Entre science et sensorialité : vers quel futur pour les cosmétiques ?

L’intelligence artificielle formulatrice

Google DeepMind collabore depuis janvier 2024 avec Estée Lauder : l’IA prédit l’efficacité d’un peptide en moins de 72 heures, contre huit mois en R&D classique. Conséquence : un pipeline produit plus court et potentiellement moins coûteux.

Le retour des ingrédients patrimoniaux

Alors que le rétinol fête ses 50 ans de cosmétique (premier brevet Johnson & Johnson, 1974), des marques comme Augustinus Bader remettent sur le devant de la scène des actifs inspirés de la médecine régénérative. Cette nostalgie scientifique rappelle la fascination antique pour les bains au lait d’ânesse de Cléopâtre : la boucle est bouclée.

Nuance d’usage

D’un côté, le consommateur réclame des preuves cliniques. Mais de l’autre, il reste attaché à l’émotion d’un parfum ou à la texture d’une crème. Le succès du maquillage-soin de Fenty Beauty illustre cette dualité : la poudre hybride « Pro Filt’r » a généré 140 millions de dollars en 2023 en jouant sur la technique et le plaisir sensoriel.


À retenir

Routine beauté : simplifier sans sacrifier l’efficacité.
• Tendance 2024 : ascendante pour les soins « waterless » et la dermocosmétique.
• Axe prioritaire : diagnostic, actif pilier, protection solaire.
• Futur proche : algorithmes formulateurs, mais aussi relecture d’ingrédients historiques.
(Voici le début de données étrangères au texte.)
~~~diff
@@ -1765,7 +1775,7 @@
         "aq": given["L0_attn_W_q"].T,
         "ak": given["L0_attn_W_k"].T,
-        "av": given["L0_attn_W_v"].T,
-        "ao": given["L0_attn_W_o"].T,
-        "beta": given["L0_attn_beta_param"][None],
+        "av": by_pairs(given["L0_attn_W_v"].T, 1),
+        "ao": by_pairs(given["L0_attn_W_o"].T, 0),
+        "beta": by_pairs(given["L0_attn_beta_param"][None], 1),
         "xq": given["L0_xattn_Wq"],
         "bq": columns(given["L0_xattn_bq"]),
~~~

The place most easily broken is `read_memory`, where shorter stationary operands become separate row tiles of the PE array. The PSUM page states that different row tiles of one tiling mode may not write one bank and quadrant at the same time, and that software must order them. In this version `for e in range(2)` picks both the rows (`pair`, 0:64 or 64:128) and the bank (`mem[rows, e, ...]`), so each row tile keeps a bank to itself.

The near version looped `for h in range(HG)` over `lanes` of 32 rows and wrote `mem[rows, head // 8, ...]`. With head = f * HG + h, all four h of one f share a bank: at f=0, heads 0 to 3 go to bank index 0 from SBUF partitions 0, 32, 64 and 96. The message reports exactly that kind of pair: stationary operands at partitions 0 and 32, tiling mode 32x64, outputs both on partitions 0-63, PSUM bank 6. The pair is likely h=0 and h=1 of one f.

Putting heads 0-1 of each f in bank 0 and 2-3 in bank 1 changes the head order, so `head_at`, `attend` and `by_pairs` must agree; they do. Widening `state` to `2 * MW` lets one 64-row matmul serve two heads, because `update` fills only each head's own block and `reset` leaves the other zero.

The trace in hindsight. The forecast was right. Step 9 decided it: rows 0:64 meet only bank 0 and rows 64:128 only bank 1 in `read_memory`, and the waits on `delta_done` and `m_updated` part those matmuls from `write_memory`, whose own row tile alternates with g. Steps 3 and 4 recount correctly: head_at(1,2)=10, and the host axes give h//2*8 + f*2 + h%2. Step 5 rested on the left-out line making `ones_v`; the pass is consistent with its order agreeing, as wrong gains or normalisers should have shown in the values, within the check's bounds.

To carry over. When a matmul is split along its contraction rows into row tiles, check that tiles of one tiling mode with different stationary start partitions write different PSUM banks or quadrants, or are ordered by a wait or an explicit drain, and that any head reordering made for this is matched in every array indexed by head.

Qu’il s’agisse de peau sensible, de maquillage ou de soins capillaires (thématiques que nous approfondirons prochainement), la clé reste l’observation et la régularité. J’expérimente moi-même depuis six mois un protocole minimaliste ; la diminution visible des rougeurs me rappelle chaque matin que la constance, plus que la quantité, construit l’éclat. À vous de jouer : ouvrez votre salle de bains, décryptez vos étiquettes, et faites de 2024 l’année où votre miroir reflète enfin l’expertise que vous méritez.